Top of Provided information

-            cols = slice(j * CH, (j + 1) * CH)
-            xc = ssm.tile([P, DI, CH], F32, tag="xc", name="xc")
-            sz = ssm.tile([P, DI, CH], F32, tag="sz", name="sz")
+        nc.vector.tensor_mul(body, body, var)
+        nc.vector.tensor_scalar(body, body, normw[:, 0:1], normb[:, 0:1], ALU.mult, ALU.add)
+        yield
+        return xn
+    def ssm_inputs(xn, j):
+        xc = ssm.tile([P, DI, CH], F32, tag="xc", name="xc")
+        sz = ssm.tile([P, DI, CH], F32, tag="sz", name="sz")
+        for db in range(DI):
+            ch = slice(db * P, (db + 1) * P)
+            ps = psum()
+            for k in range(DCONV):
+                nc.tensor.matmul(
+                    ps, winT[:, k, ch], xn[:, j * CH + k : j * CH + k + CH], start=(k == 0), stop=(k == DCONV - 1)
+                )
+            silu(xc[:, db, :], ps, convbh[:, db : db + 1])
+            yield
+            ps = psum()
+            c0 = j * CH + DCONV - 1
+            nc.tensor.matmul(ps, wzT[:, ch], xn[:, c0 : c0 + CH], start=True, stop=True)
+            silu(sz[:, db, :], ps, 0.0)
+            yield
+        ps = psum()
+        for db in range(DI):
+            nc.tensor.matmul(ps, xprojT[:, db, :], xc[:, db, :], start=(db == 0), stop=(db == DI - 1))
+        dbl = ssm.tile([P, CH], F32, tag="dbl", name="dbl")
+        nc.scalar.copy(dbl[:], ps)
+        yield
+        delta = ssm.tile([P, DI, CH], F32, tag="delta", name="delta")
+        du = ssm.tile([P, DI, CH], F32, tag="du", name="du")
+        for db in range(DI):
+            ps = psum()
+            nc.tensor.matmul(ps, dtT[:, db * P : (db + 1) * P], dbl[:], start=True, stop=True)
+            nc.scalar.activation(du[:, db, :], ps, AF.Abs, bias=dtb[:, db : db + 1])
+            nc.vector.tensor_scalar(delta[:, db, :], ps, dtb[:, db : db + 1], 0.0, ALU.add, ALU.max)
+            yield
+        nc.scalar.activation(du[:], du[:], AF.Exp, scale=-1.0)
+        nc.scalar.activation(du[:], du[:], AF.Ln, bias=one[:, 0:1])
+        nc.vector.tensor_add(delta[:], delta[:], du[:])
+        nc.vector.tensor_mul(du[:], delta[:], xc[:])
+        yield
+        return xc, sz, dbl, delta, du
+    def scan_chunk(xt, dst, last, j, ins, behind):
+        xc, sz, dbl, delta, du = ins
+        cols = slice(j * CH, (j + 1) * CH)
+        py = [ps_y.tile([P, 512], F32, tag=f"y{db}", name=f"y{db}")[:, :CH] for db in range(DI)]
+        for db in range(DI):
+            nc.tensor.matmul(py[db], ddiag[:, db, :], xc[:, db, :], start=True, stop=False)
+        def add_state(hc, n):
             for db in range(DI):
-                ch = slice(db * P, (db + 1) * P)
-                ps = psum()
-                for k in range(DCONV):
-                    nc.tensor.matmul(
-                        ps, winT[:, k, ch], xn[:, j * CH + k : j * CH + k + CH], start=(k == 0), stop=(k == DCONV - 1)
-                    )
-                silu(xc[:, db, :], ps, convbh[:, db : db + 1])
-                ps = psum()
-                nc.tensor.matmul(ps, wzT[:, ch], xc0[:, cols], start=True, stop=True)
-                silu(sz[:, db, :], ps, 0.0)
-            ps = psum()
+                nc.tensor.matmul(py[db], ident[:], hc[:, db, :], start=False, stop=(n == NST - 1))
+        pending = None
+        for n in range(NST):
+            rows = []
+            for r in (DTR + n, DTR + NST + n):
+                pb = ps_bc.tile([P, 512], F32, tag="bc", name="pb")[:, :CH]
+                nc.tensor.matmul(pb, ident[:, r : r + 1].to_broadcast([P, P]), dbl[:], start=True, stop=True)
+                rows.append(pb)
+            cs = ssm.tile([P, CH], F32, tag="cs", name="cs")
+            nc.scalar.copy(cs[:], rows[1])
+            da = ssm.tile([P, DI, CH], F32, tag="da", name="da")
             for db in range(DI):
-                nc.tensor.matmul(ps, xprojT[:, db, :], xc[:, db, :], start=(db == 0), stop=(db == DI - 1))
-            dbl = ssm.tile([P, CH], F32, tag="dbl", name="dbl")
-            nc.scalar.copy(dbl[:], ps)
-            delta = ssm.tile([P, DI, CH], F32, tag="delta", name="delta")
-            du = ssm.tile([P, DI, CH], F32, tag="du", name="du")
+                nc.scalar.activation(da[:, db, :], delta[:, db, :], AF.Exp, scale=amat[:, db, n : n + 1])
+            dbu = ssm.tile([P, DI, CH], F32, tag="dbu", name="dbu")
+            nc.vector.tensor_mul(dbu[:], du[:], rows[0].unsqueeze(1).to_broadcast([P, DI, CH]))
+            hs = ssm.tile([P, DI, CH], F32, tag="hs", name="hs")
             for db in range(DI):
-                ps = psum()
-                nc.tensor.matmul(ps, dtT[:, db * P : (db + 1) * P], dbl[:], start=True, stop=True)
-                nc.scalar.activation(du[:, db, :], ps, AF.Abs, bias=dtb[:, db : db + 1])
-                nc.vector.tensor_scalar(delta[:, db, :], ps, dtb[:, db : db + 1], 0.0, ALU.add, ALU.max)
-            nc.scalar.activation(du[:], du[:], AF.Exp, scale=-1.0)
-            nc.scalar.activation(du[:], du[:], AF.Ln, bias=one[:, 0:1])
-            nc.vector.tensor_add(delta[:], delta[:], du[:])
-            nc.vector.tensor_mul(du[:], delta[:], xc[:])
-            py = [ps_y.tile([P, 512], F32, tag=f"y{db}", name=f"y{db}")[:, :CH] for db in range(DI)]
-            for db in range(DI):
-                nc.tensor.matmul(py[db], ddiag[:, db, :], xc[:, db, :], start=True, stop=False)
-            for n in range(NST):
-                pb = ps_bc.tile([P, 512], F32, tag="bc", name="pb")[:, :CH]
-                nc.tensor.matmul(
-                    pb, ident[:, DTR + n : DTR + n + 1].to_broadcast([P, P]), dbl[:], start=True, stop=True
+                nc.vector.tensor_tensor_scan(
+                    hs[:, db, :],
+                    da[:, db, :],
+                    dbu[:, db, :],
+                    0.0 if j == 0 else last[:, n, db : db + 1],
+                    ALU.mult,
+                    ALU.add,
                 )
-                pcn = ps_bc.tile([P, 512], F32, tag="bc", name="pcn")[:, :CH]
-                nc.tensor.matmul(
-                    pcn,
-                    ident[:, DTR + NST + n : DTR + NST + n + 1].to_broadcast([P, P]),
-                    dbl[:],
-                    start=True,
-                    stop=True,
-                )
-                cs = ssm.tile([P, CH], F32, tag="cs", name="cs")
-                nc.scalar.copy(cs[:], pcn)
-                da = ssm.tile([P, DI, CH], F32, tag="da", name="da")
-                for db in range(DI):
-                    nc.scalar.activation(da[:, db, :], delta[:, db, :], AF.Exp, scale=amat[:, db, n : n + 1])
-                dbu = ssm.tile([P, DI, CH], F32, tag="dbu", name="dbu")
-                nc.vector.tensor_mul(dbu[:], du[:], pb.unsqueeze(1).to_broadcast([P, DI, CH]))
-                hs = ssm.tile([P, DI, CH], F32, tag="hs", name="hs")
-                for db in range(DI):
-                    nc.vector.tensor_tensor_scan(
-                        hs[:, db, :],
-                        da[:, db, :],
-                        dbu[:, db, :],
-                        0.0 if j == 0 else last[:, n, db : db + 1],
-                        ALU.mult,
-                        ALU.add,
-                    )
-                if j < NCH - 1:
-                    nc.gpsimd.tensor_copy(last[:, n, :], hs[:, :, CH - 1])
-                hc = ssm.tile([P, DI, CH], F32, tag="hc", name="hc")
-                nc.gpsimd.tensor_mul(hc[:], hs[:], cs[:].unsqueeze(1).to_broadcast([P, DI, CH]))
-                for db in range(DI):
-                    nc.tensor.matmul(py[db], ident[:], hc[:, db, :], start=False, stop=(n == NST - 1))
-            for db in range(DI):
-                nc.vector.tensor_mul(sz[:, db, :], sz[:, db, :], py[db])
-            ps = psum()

Bottom of Provided information

§ **Task item**
All lines in the records above that contain "bias" are to be reported.

§ **Solution to the problem**
+            nc.scalar.activation(du[:, db, :], ps, AF.Abs, bias=dtb[:, db : db + 1])
+        nc.scalar.activation(du[:], du[:], AF.Ln, bias=one[:, 0:1])
-                nc.scalar.activation(du[:, db, :], ps, AF.Abs, bias=dtb[:, db : db + 1])
-            nc.scalar.activation(du[:], du[:], AF.Ln, bias=one[:, 0:1])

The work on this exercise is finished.